Corinth and Paul
Corinth was a major sea port on the Mediterranean Sea on the southern portion of Greece. For almost 1000 years it was a major port and city, larger than Athens, until in 146 BC they rebelled against Rome, and the city was levelled. The men were slain, women and children sold into slavery. In 44 BC, Julius Caesar began construction anew on the seaport. In Paul’s day, it was a city that was just over one hundred years old, but so profitable that within just a short time had become a large metropolis once again.
The Athenians looked down upon the Corinthians, slandering them about their sexual perversions. It was claimed that Corinth's temple of Aphrodite, the goddess of love, had 1000 sacred prostitutes serving at her temple on the top of a1886 foot hill. A Greek verb for fornication is korinthiazomai, which stems from the city’s name.
In the town center were many other temples, including temples and shrines for Apollos, other Greek gods, Asklepios (Apollos’ son, the god of healing), and shrines to the Emperor and his family.
This cosmopolitan city of trade and commerce was one of Paul’s first major mission areas.
Paul formed the Christian Church in Corinth and then spent three years in Ephesus, about 180 miles away. During this time (about 53-57 AD), Paul heard of problems arising in the Church at Corinth, and used this epistle to address them.
Corinth consisted mainly of Greek converts, many of whom tried to bring concepts from their pagan religions into the Christian faith. Being a cosmopolitan city, there would also be external influence from Jews, Gnostics, and the philosophies of the Greeks. The variety of beliefs trying to take over the basic Christian faith were causing huge divisions among the members there. Some scholars believe that only Jewish-Christians or Jewish-Gnostics were the actual rise of problems, but many of the problems occurring included sexual impurity - something unlikely from a member of any Jewish sect.
Paul begins his epistle
“Paul, called to be an apostle of Jesus Christ through the will of God” (1 Cor 1:1).
Why would Paul have to establish his authority and apostleship to a people he had spent at least two years with? Because many had since come claiming authority and power from one source or another. In establishing at the very front of his epistle his authority, he hoped to be able to quell the divisions of those who would teach different things.
“Now I beseech you, brethren, by the name of our Lord Jesus Christ, that ye all speak the same thing, and that there be no divisions among you; but that ye be perfectly joined together in the same mind and in the same judgment.
For it hath been declared unto me of you, my brethren, by them which are of the house of Chloe, that there are contentions among you.
Now this I say, that every one of you saith, I am of Paul; and I of Apollos; and I of Cephas; and I of Christ.
Is Christ divided? was Paul crucified for you? or were ye baptized in the name of Paul?
I thank God that I baptized none of you, but Crispus and Gaius;
Lest any should say that I had baptized in mine own name.” (1 Cor 1:10-15)
Obviously, the Corinthian members were claiming authority from the various missionaries that passed through the area or claimed to have been taught by, including Paul, Peter and Apollos (an early Christian missionary, not the pagan god).
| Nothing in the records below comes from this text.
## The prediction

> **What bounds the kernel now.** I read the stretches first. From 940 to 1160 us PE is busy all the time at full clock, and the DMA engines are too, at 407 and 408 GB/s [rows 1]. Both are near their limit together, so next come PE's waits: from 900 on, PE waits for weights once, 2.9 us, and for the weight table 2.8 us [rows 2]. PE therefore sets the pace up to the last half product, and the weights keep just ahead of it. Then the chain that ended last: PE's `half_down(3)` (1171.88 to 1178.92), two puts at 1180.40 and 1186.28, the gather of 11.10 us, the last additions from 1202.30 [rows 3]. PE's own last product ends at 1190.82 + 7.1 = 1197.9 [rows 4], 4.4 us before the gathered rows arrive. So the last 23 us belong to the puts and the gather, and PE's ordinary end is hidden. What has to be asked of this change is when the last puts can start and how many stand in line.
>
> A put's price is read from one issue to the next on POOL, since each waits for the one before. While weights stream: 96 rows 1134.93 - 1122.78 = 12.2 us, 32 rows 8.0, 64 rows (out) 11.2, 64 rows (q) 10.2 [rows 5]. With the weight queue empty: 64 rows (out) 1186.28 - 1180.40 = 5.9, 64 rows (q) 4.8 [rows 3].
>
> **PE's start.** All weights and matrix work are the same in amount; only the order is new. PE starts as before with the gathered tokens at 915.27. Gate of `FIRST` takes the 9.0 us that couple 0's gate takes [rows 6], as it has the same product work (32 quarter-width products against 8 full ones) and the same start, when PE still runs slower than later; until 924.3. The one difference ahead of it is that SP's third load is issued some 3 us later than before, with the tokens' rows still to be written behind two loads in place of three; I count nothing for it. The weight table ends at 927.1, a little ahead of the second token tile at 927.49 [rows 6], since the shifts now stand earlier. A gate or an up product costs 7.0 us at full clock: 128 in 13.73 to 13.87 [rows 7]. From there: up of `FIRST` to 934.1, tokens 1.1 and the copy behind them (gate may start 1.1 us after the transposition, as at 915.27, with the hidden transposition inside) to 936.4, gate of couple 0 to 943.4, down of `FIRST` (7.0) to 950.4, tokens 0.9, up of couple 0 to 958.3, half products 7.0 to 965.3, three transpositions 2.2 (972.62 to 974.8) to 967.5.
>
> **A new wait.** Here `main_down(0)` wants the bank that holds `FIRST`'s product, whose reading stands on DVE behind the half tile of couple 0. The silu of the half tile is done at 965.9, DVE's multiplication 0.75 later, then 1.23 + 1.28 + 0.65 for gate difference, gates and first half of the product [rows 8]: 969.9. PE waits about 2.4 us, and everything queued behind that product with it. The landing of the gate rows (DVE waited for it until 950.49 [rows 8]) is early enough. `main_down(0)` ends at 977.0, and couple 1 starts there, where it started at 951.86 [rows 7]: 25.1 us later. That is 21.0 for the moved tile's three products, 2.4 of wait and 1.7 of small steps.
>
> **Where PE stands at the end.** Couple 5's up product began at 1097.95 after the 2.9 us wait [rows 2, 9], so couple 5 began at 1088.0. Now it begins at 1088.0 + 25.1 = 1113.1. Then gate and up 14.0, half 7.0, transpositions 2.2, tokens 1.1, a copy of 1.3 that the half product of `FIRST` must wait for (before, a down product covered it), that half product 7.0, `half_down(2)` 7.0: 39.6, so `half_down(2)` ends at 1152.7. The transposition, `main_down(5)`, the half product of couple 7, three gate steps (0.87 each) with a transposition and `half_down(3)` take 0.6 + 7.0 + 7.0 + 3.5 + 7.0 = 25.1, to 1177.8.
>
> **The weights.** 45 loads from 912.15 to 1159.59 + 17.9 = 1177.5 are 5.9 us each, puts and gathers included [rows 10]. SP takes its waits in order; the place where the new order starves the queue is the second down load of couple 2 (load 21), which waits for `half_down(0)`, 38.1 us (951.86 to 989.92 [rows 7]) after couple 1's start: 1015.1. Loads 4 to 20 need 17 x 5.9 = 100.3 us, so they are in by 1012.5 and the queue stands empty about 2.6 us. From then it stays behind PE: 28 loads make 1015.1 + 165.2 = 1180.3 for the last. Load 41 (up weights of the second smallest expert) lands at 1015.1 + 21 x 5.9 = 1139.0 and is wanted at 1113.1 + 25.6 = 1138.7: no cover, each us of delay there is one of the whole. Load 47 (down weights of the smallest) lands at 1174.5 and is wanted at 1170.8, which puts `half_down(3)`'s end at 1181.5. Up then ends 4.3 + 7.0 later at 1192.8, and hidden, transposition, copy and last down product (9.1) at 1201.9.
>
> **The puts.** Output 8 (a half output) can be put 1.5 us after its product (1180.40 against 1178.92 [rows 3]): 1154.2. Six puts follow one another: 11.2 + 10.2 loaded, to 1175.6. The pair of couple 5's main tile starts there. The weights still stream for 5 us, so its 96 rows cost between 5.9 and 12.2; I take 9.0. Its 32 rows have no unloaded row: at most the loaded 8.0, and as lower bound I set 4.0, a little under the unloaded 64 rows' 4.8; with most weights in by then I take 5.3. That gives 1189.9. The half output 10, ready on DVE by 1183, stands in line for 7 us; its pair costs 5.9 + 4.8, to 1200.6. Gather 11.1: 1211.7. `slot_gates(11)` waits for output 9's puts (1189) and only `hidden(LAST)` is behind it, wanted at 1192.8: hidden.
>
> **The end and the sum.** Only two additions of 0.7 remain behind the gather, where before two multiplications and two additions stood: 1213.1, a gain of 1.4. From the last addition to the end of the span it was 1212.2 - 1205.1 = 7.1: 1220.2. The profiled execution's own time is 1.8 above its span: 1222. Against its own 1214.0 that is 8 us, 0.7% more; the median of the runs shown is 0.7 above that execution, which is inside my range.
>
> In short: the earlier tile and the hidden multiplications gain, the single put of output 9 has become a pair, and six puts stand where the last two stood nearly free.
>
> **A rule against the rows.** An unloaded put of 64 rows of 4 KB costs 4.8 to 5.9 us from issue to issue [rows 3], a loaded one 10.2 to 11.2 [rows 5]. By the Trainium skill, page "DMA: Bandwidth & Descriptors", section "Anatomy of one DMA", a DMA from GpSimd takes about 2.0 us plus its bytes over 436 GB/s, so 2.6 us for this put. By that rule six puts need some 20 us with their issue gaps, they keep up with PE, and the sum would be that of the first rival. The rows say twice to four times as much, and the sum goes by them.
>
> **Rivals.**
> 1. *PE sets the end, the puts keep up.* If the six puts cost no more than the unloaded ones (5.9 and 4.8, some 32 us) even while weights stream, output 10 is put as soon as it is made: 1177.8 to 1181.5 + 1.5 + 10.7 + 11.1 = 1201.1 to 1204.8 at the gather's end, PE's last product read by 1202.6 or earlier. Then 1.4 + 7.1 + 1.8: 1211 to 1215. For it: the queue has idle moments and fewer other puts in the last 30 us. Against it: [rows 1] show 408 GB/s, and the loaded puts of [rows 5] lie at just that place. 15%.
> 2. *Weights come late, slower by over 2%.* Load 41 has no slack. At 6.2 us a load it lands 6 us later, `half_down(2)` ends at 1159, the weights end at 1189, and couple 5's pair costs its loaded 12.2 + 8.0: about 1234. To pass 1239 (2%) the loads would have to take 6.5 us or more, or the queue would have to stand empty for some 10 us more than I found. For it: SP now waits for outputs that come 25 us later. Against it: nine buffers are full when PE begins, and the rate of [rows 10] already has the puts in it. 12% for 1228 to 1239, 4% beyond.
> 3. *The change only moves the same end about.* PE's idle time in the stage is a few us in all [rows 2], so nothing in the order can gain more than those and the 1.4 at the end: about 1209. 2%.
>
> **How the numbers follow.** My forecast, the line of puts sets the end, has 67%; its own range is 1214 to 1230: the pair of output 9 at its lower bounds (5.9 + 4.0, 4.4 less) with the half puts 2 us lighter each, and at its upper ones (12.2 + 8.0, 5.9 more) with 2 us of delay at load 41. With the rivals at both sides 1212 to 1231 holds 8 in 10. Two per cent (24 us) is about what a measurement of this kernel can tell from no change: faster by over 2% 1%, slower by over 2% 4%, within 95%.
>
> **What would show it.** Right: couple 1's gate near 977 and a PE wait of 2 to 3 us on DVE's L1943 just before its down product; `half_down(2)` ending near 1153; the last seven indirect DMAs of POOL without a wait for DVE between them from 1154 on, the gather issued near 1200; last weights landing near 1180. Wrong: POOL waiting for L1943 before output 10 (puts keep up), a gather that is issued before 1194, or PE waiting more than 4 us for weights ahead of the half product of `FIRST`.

Paul was having to compete with a false image of himself! He was glad he only baptized just a few, so none could claim they received their authority from being baptized by Paul.
This shall be a common theme in areas that experience apostasy, and will even be dealt with decades later by the apostle John in his epistles and Revelation. Some members came forth claiming to have additional information or authority, sometimes hidden truths, as the Christian and Jewish Gnostics would claim to have. By the second century of the Christian era, some Gnostic and Christian/pagan groups would become so powerful as to threaten the young orthodox church.
Here, Paul seeks to stop it before it spreads. Explaining the problems he finds with the wisdom of men, he stated:
“For the Jews require a sign, and the Greeks seek after wisdom:
But we preach Christ crucified, unto the Jews a stumblingblock, and unto the Greeks foolishness;
But unto them which are called, both Jews and Greeks, Christ the power of God, and the wisdom of God.
Because the foolishness of God is wiser than men; and the weakness of God is stronger than men.
For ye see your calling, brethren, how that not many wise men after the flesh, not many mighty, not many noble, are called:
But God hath chosen the foolish things of the world to confound the wise; and God hath chosen the weak things of the world to confound the things which are mighty” (1 Cor 1:22-27)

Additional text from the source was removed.